ANSWERS: 3
  • No. You wouldn't write it like that. It would be written as 13/8. If you had 6 quarter notes that would equal 12 eights. Adding another half a beat would be 13 eights. Since you can't write in the time signature 6.5/4 or 61/2/4 change the denominator to show eights as one beat. 13/8
  • Supermegarockstar is mostly right. The top number can be pratically ANYTHING as long as the bottom number is an exponent of 2. (1,2,4,8,16.32 etc.) The farther away from "whole numbers" it gets, the harder to notate and play.
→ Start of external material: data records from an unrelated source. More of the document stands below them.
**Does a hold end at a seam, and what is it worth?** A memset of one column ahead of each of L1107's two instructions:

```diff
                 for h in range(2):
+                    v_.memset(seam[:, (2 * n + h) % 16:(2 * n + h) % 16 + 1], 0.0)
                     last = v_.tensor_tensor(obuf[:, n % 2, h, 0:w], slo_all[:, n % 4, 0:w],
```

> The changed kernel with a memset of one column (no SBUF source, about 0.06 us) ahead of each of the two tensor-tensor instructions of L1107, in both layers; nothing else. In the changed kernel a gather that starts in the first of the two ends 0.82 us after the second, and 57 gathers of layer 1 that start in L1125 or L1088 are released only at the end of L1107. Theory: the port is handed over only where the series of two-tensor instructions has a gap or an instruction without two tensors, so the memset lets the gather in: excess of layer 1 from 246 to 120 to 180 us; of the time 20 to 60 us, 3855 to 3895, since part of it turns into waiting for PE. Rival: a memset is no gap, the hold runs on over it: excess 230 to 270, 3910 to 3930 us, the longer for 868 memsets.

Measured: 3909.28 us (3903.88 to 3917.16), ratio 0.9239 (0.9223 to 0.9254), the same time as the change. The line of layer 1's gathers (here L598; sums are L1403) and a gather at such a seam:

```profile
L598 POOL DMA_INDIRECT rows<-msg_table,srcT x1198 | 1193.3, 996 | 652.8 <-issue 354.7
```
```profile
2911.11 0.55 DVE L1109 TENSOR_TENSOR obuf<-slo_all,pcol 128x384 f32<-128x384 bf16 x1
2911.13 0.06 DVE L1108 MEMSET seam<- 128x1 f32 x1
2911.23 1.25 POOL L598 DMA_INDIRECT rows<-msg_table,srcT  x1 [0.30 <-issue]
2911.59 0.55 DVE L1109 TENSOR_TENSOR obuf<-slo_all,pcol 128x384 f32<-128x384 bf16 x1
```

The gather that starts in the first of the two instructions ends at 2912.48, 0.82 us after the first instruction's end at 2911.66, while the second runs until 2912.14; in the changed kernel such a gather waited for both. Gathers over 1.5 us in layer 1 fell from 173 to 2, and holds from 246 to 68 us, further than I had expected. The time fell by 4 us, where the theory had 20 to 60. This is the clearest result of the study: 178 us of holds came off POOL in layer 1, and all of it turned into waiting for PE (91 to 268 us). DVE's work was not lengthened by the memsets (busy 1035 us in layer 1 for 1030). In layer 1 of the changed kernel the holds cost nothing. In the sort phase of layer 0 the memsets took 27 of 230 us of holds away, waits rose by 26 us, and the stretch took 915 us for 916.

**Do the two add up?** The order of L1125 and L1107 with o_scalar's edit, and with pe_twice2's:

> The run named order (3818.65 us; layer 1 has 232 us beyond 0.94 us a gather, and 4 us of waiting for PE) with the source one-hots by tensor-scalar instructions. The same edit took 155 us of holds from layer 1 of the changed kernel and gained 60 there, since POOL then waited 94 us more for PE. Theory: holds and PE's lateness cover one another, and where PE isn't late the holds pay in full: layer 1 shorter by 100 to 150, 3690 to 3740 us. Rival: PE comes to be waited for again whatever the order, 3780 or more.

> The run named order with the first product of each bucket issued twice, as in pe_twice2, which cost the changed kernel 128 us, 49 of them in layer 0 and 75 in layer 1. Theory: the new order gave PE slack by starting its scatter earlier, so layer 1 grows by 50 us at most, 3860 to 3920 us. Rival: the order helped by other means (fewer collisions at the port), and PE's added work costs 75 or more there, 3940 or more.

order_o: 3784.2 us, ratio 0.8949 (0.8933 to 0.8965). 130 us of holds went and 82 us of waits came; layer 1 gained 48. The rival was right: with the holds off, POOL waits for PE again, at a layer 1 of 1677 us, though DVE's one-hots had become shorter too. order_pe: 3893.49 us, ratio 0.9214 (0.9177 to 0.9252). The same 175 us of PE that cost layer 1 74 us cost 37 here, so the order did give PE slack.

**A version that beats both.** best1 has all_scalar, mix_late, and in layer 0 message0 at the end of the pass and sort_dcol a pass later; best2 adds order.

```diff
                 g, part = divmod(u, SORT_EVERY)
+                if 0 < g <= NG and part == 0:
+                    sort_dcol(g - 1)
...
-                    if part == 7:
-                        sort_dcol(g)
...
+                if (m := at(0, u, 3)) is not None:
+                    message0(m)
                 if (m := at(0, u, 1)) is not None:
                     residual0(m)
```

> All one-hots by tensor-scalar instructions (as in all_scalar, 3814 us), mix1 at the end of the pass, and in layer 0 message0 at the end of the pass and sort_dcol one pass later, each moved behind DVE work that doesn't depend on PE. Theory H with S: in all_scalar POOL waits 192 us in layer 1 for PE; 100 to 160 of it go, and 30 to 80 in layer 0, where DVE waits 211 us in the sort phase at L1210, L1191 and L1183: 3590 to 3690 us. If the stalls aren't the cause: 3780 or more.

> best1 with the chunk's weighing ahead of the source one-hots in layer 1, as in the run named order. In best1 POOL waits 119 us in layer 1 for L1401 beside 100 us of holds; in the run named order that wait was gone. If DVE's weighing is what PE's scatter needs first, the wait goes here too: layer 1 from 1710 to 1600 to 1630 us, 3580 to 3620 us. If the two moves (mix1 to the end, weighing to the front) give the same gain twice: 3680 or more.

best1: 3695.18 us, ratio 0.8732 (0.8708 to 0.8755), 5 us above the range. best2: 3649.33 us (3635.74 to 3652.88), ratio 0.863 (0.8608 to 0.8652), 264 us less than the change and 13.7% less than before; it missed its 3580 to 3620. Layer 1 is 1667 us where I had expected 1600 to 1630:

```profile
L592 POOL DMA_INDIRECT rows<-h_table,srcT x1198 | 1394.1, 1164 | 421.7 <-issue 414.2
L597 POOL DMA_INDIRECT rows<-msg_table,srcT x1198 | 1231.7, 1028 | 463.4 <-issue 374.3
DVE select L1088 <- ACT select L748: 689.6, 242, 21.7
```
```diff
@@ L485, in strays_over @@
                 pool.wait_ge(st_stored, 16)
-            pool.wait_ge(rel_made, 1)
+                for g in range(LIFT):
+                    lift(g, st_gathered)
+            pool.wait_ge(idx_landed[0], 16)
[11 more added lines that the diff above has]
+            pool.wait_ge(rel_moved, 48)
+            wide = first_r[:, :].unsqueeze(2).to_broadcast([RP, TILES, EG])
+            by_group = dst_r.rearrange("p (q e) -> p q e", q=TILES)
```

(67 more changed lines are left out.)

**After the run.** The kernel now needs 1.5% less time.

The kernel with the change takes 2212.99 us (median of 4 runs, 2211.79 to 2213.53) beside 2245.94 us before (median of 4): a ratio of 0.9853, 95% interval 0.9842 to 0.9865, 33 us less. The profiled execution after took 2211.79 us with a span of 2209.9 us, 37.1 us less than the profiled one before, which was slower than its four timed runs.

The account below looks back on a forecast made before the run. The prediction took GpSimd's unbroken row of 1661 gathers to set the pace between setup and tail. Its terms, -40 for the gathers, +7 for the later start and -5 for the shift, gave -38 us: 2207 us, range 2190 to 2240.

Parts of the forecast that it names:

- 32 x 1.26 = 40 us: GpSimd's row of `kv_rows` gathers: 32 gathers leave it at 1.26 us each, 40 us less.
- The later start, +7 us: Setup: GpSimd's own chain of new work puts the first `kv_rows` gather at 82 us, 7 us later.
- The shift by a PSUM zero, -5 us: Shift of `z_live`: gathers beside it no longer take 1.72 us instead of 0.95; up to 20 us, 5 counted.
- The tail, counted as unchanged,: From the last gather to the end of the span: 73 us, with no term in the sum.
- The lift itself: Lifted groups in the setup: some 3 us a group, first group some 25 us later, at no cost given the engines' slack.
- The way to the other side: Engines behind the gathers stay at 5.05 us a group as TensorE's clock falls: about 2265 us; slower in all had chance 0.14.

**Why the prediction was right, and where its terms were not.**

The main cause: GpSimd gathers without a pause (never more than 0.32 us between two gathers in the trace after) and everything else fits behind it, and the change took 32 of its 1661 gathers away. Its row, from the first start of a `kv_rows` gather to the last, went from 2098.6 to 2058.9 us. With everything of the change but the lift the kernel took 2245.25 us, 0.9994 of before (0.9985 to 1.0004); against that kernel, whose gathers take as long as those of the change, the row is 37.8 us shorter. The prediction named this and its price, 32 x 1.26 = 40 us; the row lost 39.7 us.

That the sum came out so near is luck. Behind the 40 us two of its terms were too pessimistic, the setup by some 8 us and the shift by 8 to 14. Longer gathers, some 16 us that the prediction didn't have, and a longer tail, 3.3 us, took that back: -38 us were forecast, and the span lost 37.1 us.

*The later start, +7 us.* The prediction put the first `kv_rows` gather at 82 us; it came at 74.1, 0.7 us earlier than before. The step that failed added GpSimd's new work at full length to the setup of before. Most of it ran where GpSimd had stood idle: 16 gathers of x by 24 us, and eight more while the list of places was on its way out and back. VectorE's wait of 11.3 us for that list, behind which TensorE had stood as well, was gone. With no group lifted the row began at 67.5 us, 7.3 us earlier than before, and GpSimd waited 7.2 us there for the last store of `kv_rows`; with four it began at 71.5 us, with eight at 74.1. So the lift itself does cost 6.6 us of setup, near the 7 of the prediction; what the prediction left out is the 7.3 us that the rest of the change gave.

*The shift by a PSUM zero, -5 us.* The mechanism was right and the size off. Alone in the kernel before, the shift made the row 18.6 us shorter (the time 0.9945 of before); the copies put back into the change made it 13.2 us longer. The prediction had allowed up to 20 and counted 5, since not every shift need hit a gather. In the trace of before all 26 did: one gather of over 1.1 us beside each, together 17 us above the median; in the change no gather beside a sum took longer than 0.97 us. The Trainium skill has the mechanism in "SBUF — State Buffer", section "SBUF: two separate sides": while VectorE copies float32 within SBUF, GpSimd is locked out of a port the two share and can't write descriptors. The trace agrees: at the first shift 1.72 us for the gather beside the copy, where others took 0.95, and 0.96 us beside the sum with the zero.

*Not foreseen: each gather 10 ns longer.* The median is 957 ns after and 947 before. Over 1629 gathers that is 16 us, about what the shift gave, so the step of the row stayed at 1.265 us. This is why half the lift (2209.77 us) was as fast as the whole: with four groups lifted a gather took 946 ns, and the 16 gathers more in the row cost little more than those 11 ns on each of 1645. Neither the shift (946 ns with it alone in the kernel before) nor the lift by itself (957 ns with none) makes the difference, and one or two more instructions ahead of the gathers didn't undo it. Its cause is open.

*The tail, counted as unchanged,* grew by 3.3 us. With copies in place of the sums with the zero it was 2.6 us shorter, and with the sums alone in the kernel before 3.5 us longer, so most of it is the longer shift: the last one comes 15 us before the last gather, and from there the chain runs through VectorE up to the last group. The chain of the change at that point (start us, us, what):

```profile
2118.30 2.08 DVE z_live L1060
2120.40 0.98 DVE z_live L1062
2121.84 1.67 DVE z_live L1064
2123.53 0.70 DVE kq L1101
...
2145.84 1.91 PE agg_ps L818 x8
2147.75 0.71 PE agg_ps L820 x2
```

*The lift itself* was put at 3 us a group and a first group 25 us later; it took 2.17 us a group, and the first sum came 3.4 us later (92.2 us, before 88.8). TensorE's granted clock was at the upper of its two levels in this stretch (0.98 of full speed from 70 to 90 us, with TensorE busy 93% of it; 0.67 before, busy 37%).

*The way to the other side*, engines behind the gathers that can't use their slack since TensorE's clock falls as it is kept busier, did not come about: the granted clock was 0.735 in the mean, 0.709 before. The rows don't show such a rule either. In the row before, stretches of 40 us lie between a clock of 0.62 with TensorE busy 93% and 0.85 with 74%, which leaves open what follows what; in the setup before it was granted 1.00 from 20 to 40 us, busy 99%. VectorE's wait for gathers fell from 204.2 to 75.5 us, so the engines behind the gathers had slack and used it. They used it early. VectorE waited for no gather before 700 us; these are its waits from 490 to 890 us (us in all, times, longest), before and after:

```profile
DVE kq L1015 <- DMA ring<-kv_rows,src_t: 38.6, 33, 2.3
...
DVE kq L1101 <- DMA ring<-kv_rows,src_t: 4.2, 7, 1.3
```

Percy Grainger (and others wrote pieces in 51/2/4 (5-and-a-half-over-4) and so on. (Stravinksy, Revueltas, lots of other modernists as well) In your case 11/8 would be easier to visualize (as well as to conduct and to play in). It could be grouped into 5 beats of eighth notes (3+2+2+2+2) with one beat slightly longer than the other 4 beats. Or possibly 4 beats using (3+3+3+2) with one beat being slightly shorter than the other 3. Lots of interesting possibilities! Much of Greek folk music is in "odd" meters, 7/8, 11/8 and so on -- fun listening!
  • Mathematically yes! l. 6.5/4=(13/2)/4=13/8 2. Therefore there can be 13 beats per measure and the eighth note gets one beat. 3. There is music that has such a time signature in unusual time signatures.